🤖 AI Summary
This work addresses the computational challenge of estimating density ratios between intractable distributions by proposing a conditional-aware flow matching framework. By directly modeling the dynamics of density ratios along generative trajectories, the method circumvents the need for costly likelihood integrations over individual distributions. It introduces flow matching—a technique previously unexplored in this context—into density ratio estimation, leveraging a single ordinary differential equation (ODE)-based generative model to jointly characterize density ratios across multiple conditional distributions. This unified approach substantially enhances both computational efficiency and modeling flexibility. The framework achieves high-accuracy, closed-form density ratio estimates on synthetic data and demonstrates practical utility in single-cell genomics, where it is successfully applied to treatment effect estimation and batch correction.
📝 Abstract
Estimating density ratios between pairs of intractable data distributions is a core problem in probabilistic modeling, enabling principled comparisons of sample likelihoods under different data-generating processes across conditions and covariates.

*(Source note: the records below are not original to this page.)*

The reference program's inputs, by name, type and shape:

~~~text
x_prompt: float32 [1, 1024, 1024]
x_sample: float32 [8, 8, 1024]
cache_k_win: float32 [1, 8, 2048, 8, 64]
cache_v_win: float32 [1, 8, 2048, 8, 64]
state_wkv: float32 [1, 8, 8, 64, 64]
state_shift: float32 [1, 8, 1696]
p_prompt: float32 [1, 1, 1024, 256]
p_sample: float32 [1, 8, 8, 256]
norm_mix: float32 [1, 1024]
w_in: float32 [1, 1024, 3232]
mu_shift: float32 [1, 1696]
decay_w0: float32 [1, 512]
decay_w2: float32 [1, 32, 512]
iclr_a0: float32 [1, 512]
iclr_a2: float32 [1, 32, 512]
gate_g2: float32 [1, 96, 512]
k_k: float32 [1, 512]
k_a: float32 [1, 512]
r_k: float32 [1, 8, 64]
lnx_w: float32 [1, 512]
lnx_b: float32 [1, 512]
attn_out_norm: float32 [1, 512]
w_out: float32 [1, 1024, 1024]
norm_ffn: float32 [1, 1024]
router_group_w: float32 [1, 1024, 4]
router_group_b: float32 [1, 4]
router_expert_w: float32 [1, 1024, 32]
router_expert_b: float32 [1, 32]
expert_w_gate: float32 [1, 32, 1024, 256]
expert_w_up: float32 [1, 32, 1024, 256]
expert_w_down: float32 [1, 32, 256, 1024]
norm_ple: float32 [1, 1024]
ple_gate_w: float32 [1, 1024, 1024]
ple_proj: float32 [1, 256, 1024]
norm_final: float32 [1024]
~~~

While exact-likelihood models such as normalizing flows offer a promising approach to density ratio estimation, naive flow-based evaluations are computationally expensive, as they require simulating costly likelihood integrals for each distribution separately. In this work, we leverage condition-aware flow matching to derive a single dynamical formulation for tracking density ratios along generative trajectories. We demonstrate competitive performance on simulated benchmarks for closed-form ratio estimation, and show that our method supports versatile tasks in single-cell genomics data analysis, where likelihood-based comparisons of cellular states across experimental conditions enable treatment effect estimation and batch correction evaluation.